• Required action: The lines you return should be those containing the string "ahead", taken from the data below.

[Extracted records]
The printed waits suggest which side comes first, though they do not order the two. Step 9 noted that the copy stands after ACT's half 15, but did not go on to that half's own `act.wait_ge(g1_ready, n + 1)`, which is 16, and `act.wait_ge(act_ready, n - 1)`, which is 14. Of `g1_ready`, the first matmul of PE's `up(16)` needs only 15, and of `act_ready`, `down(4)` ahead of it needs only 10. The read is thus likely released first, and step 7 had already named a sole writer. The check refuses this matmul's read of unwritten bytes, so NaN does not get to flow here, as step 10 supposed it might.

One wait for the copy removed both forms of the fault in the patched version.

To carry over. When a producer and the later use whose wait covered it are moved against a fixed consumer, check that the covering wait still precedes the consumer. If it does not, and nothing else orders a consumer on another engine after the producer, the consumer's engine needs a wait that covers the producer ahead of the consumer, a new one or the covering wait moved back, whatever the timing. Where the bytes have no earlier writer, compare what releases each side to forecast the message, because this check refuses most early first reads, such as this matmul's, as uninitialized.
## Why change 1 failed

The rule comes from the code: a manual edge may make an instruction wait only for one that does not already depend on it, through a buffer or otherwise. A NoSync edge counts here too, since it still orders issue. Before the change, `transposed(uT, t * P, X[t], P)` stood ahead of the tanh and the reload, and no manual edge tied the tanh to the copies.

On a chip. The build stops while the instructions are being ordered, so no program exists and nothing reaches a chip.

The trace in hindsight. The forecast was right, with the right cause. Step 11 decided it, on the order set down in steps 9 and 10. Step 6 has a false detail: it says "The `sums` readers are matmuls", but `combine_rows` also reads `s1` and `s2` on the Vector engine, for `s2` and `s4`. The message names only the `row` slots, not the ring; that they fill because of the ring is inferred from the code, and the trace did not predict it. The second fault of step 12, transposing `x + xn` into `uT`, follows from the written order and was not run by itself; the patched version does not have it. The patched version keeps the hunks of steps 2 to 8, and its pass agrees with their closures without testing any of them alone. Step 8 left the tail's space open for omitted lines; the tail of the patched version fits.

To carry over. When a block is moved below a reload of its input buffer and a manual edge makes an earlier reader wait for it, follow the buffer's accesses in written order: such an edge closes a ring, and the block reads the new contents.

• Response box:
The printed waits suggest which side comes first, though they do not order the two. Step 9 noted that the copy stands after ACT's half 15, but did not go on to that half's own `act.wait_ge(g1_ready, n + 1)`, which is 16, and `act.wait_ge(act_ready, n - 1)`, which is 14. Of `g1_ready`, the first matmul of PE's `up(16)` needs only 15, and of `act_ready`, `down(4)` ahead of it needs only 10. The read is thus likely released first, and step 7 had already named a sole writer. The check refuses this matmul's read of unwritten bytes, so NaN does not get to flow here, as step 10 supposed it might.
To carry over. When a producer and the later use whose wait covered it are moved against a fixed consumer, check that the covering wait still precedes the consumer. If it does not, and nothing else orders a consumer on another engine after the producer, the consumer's engine needs a wait that covers the producer ahead of the consumer, a new one or the covering wait moved back, whatever the timing. Where the bytes have no earlier writer, compare what releases each side to forecast the message, because this check refuses most early first reads, such as this matmul's, as uninitialized.
The rule comes from the code: a manual edge may make an instruction wait only for one that does not already depend on it, through a buffer or otherwise. A NoSync edge counts here too, since it still orders issue. Before the change, `transposed(uT, t * P, X[t], P)` stood ahead of the tanh and the reload, and no manual edge tied the tanh to the copies.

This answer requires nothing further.